Contudo, há que se destacar que Kardec não teve a intenção de empregá-la como
tal, mas trata-se de uma menção livre, sem o caráter oficial.
E, numa análise mais ortodoxa,
poderíamos dizer que sua adoção como lema ou slogan seria reducionista, pois
que, ao lado do desenvolvimento da caridade, o aperfeiçoamento espiritual nos
convida ao desenvolvimento das capacidades intelectivas. Sabedoria e caridade
são, portanto, os dois suportes para a evolução individual e, assim, poderiam
muito bem constar num eventual lema ou slogan para o Espiritismo.

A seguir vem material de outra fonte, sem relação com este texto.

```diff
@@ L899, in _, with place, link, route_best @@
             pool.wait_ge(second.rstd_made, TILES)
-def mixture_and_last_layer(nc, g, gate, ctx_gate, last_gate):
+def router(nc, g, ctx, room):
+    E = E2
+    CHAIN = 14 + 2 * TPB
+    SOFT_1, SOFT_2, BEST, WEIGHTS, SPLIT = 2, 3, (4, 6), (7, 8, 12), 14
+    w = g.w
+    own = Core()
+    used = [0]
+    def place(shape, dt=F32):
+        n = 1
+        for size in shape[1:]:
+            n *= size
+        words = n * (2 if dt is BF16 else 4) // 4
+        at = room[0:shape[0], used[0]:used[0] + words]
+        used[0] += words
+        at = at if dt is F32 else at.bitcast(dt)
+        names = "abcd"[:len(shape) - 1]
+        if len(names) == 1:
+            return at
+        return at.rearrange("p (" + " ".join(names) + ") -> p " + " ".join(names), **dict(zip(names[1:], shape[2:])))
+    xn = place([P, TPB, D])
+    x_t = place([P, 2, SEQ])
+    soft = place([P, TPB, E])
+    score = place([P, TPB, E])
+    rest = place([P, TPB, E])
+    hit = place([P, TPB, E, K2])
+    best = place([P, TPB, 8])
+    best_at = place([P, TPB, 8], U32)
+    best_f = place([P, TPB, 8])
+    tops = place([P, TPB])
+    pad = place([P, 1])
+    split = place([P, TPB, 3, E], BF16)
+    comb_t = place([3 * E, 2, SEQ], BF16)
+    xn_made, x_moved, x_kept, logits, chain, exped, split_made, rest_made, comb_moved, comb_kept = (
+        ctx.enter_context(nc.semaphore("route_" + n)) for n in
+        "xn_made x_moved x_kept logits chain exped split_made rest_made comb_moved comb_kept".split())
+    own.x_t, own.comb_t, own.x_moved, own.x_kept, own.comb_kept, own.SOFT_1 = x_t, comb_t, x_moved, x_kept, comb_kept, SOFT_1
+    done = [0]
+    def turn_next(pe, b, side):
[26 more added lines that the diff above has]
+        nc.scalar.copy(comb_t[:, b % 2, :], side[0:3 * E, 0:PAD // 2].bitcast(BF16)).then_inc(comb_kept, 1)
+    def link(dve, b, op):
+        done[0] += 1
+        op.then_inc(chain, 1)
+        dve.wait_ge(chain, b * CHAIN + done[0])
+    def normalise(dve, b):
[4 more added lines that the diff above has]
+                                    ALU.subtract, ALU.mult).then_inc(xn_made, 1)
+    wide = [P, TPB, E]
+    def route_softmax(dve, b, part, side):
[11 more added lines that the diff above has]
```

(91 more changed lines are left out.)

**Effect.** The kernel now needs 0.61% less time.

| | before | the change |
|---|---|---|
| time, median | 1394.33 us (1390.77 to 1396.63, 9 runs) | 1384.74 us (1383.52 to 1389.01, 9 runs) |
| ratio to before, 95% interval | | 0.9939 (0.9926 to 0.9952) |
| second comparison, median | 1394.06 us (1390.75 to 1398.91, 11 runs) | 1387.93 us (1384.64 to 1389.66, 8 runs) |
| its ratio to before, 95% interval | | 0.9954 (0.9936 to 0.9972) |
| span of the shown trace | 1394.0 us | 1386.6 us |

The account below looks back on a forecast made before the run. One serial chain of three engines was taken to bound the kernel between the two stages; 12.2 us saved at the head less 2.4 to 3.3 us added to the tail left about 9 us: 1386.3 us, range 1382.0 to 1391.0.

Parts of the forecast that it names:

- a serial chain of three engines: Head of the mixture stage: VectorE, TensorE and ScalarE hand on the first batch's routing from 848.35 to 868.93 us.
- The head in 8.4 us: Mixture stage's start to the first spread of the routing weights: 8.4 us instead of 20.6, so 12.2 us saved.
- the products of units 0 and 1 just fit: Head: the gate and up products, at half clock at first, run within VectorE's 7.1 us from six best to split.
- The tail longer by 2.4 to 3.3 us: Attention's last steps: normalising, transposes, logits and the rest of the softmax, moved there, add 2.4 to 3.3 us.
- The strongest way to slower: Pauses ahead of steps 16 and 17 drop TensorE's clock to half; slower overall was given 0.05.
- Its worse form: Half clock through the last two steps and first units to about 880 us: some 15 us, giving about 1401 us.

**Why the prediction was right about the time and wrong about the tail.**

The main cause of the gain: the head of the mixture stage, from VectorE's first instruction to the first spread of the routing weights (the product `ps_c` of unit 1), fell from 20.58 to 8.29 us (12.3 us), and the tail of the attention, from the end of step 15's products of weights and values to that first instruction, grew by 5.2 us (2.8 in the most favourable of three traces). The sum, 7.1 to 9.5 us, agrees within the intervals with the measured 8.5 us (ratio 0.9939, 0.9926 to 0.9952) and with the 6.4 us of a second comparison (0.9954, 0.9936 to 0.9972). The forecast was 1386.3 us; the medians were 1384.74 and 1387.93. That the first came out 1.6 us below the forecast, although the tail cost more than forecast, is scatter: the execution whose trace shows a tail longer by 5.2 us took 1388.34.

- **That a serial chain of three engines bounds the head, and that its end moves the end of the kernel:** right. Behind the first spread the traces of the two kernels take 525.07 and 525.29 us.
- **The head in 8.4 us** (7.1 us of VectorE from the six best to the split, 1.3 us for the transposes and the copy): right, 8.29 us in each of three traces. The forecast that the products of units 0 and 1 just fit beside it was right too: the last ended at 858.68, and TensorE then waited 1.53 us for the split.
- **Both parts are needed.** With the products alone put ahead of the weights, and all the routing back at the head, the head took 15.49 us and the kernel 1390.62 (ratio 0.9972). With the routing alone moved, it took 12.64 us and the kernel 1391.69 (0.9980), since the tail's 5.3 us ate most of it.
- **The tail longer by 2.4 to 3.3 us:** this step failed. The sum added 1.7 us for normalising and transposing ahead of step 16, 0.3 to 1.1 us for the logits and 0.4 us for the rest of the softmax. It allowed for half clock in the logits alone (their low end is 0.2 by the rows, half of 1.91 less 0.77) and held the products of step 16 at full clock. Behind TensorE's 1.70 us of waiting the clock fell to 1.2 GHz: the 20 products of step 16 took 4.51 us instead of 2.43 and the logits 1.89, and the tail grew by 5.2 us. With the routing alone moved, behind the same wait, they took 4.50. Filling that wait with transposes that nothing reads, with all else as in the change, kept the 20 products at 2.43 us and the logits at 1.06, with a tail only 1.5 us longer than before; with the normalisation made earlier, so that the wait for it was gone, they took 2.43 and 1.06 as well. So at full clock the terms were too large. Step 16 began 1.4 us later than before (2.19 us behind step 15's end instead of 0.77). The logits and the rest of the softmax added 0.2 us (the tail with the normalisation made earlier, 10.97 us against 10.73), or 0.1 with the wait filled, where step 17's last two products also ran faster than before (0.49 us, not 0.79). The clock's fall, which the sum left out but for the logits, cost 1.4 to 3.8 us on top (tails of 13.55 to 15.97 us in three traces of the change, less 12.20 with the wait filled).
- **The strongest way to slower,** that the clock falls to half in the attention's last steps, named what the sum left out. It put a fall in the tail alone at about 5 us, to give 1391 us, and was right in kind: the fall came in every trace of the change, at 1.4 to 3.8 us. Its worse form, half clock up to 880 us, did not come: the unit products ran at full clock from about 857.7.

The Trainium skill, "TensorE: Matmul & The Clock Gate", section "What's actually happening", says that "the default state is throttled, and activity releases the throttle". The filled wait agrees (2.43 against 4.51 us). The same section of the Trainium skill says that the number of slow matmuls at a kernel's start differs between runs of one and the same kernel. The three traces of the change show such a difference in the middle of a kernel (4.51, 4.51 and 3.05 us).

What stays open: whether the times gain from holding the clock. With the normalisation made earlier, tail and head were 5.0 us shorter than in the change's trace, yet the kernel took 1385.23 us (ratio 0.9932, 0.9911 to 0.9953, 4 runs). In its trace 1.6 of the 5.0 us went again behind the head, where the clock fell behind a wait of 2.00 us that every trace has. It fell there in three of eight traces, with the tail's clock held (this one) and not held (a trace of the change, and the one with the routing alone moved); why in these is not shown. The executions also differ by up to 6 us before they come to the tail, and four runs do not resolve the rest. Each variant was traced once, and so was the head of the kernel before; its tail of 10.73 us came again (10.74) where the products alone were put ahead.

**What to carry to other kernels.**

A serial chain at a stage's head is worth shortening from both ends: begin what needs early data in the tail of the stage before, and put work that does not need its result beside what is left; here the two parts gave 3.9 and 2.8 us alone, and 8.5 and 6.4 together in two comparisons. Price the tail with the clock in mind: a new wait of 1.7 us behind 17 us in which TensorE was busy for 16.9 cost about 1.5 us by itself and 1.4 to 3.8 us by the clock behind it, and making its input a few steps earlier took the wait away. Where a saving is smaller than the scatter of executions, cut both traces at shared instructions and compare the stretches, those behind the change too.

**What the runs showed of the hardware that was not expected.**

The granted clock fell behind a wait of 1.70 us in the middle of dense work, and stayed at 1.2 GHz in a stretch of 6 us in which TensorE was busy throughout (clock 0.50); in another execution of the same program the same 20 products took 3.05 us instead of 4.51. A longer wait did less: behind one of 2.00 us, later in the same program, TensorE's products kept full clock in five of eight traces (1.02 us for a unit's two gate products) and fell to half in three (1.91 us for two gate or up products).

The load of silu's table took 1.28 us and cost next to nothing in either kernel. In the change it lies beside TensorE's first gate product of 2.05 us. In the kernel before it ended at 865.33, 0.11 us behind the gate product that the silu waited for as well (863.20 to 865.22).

Os Espíritos colaboradores da
codificação acentuam que o aperfeiçoamento individual se dá por duas vias:
progresso intelectual e progresso moral, que nem sempre caminham no mesmo
passo, mas que acabam por se completar. Dizem que o intelecto precede a moral,
e que este decorre daquele. E ainda:
"O objetivo é o progresso completo. Porém, os povos, assim como os indivíduos, só alcançam o progresso passo a passo. Enquanto o senso moral não estiver totalmente desenvolvido, pode mesmo acontecer que se sirvam da inteligência para a prática do mal. O moral e a inteligência são duas forças que só se equilibram com o tempo."
O Livro dos Espíritos, Allan Kardec - Questão 780-b
Na obra O Consolador, Emmanuel
também ressalta a necessidade de se cultivar essas duas grandezas, embora
defenda a superioridade de um deles:
A alma humana poderseá elevar para Deus, tão somente com o progresso moral, sem os valores intelectivos?

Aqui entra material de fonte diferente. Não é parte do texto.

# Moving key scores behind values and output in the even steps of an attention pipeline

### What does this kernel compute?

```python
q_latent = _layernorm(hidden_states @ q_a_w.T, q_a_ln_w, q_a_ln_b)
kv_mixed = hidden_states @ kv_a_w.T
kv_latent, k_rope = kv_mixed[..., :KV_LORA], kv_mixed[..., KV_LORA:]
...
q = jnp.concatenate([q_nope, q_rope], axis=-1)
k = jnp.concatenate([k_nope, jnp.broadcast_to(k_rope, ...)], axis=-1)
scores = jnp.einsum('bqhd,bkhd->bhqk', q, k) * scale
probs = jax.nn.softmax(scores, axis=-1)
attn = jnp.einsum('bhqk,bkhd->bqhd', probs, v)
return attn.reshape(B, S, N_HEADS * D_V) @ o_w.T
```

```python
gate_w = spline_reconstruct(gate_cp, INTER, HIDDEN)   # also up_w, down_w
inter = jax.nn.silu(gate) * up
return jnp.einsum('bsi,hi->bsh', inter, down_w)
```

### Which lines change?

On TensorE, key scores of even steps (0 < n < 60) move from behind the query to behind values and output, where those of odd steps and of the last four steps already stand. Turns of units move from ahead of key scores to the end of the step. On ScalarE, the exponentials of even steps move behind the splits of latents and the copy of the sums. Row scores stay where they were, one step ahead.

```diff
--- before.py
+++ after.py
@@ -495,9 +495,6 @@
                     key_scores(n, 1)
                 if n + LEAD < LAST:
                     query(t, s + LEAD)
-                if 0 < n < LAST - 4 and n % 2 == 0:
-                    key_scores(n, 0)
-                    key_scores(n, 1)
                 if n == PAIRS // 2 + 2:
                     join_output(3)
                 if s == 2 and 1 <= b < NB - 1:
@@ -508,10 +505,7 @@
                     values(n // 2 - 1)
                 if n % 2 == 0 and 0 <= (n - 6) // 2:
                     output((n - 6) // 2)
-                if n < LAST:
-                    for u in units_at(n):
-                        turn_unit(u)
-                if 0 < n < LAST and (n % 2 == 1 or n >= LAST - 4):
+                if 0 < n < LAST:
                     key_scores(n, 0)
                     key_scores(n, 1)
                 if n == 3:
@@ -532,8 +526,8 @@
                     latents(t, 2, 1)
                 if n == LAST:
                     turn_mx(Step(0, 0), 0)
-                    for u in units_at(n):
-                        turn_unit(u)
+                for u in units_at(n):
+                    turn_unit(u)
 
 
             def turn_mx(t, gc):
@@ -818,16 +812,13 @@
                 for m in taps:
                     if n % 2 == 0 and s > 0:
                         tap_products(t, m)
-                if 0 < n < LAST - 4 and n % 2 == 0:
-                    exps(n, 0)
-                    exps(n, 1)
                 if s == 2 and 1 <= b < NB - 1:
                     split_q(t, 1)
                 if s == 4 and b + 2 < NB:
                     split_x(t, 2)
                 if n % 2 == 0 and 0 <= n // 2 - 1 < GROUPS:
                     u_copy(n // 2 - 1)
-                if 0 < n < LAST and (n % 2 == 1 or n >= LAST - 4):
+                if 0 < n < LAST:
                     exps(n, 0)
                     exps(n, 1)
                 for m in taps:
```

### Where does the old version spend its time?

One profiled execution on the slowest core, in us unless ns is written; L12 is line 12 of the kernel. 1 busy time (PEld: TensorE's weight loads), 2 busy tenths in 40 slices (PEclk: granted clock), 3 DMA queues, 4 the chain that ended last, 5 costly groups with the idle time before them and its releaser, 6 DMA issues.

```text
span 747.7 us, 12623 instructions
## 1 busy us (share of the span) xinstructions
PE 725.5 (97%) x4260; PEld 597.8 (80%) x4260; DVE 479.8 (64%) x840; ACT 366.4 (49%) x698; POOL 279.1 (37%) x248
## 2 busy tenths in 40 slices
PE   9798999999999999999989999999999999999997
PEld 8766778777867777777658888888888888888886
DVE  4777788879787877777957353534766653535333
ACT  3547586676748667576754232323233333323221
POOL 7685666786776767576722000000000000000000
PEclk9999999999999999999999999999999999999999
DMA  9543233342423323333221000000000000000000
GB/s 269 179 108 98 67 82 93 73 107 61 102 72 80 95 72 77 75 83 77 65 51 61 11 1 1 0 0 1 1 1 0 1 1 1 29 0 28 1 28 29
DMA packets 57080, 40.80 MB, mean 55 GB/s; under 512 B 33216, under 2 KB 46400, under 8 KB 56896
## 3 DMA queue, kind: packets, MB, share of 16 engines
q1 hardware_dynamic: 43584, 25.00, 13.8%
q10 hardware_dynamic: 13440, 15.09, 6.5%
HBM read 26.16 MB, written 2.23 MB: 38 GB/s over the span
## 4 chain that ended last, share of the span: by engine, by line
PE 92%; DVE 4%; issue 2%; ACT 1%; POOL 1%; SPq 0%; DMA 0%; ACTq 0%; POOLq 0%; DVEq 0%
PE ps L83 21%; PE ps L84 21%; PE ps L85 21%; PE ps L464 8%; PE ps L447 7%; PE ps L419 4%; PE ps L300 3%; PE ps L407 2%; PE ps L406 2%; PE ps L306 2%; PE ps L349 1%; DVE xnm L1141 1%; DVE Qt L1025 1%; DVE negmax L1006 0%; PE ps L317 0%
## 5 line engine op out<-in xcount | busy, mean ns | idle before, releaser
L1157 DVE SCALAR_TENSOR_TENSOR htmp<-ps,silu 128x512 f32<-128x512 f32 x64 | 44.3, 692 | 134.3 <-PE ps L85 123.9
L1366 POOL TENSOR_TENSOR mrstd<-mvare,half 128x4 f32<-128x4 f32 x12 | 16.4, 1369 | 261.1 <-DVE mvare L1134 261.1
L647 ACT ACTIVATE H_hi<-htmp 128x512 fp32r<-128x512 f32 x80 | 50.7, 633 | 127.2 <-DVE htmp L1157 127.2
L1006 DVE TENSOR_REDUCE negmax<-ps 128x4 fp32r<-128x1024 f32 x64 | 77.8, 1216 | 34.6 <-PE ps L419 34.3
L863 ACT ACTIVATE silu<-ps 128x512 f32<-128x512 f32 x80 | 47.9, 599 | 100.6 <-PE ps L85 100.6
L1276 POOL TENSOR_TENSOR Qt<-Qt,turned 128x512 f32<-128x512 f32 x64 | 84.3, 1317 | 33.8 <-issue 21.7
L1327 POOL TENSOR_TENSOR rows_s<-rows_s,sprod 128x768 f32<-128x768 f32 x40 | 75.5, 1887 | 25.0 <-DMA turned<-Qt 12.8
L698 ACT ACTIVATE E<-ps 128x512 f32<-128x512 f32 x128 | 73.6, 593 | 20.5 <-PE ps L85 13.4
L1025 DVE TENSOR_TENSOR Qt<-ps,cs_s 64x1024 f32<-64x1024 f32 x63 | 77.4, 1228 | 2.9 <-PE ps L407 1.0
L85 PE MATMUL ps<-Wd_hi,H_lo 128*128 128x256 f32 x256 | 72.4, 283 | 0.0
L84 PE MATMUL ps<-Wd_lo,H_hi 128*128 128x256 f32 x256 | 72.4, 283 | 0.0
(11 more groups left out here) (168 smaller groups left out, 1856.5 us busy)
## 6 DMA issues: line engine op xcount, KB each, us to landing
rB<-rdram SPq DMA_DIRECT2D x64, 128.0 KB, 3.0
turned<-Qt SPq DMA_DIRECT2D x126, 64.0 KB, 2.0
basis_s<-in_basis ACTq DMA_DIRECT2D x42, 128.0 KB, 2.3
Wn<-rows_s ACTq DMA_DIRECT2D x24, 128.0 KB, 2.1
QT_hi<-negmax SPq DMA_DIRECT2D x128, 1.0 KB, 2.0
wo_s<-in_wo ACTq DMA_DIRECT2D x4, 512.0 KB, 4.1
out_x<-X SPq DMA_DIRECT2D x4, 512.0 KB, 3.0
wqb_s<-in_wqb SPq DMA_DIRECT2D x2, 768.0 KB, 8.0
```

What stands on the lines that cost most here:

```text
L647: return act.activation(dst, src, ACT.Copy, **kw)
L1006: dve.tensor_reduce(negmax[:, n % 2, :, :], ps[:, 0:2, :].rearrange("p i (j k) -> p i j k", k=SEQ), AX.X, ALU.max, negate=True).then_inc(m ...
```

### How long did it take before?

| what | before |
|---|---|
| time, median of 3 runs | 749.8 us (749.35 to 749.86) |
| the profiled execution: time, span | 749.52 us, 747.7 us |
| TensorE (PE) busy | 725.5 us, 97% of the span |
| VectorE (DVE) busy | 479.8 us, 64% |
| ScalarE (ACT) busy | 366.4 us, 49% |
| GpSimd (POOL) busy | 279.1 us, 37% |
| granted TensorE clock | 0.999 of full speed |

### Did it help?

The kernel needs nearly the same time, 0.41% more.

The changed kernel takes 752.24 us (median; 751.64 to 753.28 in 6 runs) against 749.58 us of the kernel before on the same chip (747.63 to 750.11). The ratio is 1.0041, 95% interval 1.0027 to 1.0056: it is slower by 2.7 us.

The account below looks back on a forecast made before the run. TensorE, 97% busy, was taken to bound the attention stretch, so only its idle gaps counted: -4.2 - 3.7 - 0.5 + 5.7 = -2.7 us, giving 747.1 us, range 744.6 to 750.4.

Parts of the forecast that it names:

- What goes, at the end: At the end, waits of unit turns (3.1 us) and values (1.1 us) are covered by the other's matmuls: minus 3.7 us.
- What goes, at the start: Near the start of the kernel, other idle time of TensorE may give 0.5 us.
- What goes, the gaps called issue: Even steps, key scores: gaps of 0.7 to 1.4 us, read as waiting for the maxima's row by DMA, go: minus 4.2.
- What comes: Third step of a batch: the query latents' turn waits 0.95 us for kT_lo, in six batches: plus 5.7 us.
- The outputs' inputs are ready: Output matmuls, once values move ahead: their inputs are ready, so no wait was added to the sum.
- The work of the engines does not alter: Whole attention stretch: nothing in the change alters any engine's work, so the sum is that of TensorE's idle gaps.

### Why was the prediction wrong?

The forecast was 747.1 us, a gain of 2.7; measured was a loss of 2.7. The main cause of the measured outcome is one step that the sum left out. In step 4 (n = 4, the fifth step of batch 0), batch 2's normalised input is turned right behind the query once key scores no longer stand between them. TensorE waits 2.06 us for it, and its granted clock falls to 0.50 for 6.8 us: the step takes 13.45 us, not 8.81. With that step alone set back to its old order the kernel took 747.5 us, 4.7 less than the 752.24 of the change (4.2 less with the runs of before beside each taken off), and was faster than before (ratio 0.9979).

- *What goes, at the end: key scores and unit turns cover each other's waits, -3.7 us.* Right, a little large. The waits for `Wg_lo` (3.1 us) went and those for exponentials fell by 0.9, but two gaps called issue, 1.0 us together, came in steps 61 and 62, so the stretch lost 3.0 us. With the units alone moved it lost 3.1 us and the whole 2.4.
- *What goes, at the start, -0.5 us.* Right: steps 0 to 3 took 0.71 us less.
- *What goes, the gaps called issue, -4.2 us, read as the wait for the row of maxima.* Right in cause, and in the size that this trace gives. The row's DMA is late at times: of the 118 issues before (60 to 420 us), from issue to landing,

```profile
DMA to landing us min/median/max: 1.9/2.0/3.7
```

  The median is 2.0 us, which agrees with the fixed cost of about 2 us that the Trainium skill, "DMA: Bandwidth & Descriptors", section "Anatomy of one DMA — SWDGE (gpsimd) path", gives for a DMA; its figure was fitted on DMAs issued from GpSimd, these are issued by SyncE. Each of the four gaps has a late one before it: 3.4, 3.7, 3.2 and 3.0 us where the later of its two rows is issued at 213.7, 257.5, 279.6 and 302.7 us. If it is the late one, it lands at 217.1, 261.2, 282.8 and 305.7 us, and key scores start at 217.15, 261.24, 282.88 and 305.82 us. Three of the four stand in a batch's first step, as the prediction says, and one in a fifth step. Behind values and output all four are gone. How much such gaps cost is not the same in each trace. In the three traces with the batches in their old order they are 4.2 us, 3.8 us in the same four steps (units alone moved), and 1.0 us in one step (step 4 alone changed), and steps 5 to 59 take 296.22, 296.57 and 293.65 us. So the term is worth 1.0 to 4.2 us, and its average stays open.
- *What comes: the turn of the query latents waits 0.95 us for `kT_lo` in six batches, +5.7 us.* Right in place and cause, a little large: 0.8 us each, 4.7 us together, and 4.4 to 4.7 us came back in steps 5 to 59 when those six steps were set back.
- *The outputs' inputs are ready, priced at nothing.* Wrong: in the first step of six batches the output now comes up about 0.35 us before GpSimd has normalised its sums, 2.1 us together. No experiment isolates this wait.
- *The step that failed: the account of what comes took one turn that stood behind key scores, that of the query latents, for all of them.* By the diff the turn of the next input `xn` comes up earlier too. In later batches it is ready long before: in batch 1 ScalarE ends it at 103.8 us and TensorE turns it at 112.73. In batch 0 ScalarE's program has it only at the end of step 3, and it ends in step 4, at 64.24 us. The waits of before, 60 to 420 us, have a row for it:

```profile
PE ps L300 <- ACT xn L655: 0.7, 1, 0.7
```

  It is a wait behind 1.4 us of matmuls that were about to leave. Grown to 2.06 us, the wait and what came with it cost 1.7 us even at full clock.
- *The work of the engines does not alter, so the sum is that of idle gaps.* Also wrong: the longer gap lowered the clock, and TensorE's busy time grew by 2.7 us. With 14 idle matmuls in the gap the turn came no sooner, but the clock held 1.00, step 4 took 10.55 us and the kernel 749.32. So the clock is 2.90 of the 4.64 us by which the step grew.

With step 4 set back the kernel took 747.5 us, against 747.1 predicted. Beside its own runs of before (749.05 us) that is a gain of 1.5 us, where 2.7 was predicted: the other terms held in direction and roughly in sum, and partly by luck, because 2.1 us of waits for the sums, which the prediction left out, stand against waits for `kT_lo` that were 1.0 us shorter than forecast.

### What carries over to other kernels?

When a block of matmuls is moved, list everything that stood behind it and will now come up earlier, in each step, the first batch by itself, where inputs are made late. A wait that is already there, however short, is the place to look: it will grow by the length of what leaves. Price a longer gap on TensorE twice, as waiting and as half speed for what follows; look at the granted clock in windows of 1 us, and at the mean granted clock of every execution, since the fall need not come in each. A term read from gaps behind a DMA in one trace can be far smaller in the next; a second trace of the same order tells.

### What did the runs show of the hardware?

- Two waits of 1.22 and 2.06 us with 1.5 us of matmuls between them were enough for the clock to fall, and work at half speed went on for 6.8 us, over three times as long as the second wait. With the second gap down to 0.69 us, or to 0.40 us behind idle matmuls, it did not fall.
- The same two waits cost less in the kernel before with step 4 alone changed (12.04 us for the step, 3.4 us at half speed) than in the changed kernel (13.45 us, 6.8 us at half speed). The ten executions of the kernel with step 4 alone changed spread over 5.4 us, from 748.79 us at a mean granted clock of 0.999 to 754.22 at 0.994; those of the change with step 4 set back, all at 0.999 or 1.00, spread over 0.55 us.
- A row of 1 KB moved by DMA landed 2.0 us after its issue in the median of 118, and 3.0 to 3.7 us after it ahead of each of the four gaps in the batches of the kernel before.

"O sentimento [de amor] e a sabedoria são as duas asas com que a alma se elevará para a perfeição infinita. No círculo acanhado do orbe terrestre, ambos são classificados como adiantamento moral e adiantamento intelectual, mas, como estamos examinando os valores propriamente do mundo, em particular, devemos reconhecer que ambos são imprescindíveis ao progresso, sendo justo, porém, considerar a superioridade do primeiro sobre o segundo, porquanto a parte intelectual sem a moral pode oferecer numerosas perspectivas de queda, na repetição das experiências, enquanto que o avanço moral jamais será excessivo, representando o núcleo mais importante das energias evolutivas."
O Consolador, (Emmanuel) Chico Xavier - Questão 204
Notemos que, o autor espiritual
metaforiza a caridade e a sabedoria como as asas imprescindíveis para o voo
rumo à perfeição. Logo, no rigor da interpretação, para um "voo"

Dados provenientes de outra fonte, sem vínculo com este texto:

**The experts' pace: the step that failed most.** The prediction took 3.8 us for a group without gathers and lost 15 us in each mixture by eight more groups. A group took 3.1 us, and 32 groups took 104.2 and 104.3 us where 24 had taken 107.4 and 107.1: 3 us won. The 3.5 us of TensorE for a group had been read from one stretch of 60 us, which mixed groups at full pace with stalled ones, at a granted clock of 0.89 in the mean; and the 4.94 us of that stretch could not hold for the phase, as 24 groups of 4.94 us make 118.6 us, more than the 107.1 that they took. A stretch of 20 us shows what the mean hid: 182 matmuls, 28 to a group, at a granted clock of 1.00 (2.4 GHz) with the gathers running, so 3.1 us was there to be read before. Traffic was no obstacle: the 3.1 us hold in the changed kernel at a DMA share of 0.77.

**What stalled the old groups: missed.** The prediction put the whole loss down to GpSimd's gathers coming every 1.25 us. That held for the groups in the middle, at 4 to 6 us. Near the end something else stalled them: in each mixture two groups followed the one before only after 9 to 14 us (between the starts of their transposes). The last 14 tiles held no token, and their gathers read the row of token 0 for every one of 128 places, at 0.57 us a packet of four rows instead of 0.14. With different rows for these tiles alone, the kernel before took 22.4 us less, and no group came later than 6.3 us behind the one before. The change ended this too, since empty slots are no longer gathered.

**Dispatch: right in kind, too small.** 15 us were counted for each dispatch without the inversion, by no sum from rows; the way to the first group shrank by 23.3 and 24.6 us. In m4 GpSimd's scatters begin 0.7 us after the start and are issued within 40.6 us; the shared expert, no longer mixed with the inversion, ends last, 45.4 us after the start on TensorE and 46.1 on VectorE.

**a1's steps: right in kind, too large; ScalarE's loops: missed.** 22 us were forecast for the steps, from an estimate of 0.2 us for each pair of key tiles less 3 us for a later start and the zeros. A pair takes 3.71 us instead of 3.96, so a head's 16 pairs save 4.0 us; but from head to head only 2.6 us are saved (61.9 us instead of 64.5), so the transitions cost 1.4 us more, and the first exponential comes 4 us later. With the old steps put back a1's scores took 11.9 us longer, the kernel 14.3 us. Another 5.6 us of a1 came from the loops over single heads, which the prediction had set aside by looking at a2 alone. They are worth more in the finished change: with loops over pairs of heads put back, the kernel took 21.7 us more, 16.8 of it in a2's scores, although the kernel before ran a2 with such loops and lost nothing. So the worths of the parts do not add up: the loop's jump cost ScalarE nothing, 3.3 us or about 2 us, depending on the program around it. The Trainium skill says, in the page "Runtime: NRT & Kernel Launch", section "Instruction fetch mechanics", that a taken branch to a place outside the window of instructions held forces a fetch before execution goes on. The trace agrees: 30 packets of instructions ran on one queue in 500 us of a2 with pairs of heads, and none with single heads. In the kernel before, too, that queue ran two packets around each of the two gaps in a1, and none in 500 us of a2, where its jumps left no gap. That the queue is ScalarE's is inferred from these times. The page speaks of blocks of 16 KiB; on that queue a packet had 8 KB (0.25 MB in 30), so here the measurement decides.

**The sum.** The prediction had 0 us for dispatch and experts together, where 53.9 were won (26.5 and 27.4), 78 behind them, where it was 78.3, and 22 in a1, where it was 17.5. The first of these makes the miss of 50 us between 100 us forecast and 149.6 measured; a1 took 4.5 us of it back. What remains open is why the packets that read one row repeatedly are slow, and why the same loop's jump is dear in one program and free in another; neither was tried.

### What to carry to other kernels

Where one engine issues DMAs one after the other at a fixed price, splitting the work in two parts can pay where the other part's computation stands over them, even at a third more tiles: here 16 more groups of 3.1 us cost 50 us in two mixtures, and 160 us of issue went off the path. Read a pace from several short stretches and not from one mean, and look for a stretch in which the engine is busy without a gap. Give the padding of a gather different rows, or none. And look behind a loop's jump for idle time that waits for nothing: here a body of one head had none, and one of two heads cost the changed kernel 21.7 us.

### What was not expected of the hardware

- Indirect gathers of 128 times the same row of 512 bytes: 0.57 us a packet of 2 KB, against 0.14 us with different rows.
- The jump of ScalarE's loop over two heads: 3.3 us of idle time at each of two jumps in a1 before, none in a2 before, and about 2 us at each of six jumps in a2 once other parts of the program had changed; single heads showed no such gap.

harmonioso (equilíbrio espiritual), ambas as "asas" (sabedoria e
caridade) devem se equipar, pois enquanto qualquer uma delas encontrar-se
disforme, a alma em aperfeiçoamento cambaleará em sua jornada.
Desta maneira, sem a pretensão de
estabelecer uma marca qualquer, poderíamos editar a máxima "Fora da
caridade não há salvação" para "Sem sabedoria e caridade não há
evolução espiritual".
Referências
Revista Espírita, Novembro de 1869.
O Evangelho segundo o Espiritismo, Allan Kardec.
O Que é o Espiritismo, Allan Kardec.
O Livro dos Espíritos, Allan Kardec.
O Consolador, (Emmanuel) Francisco Cândido Xavier.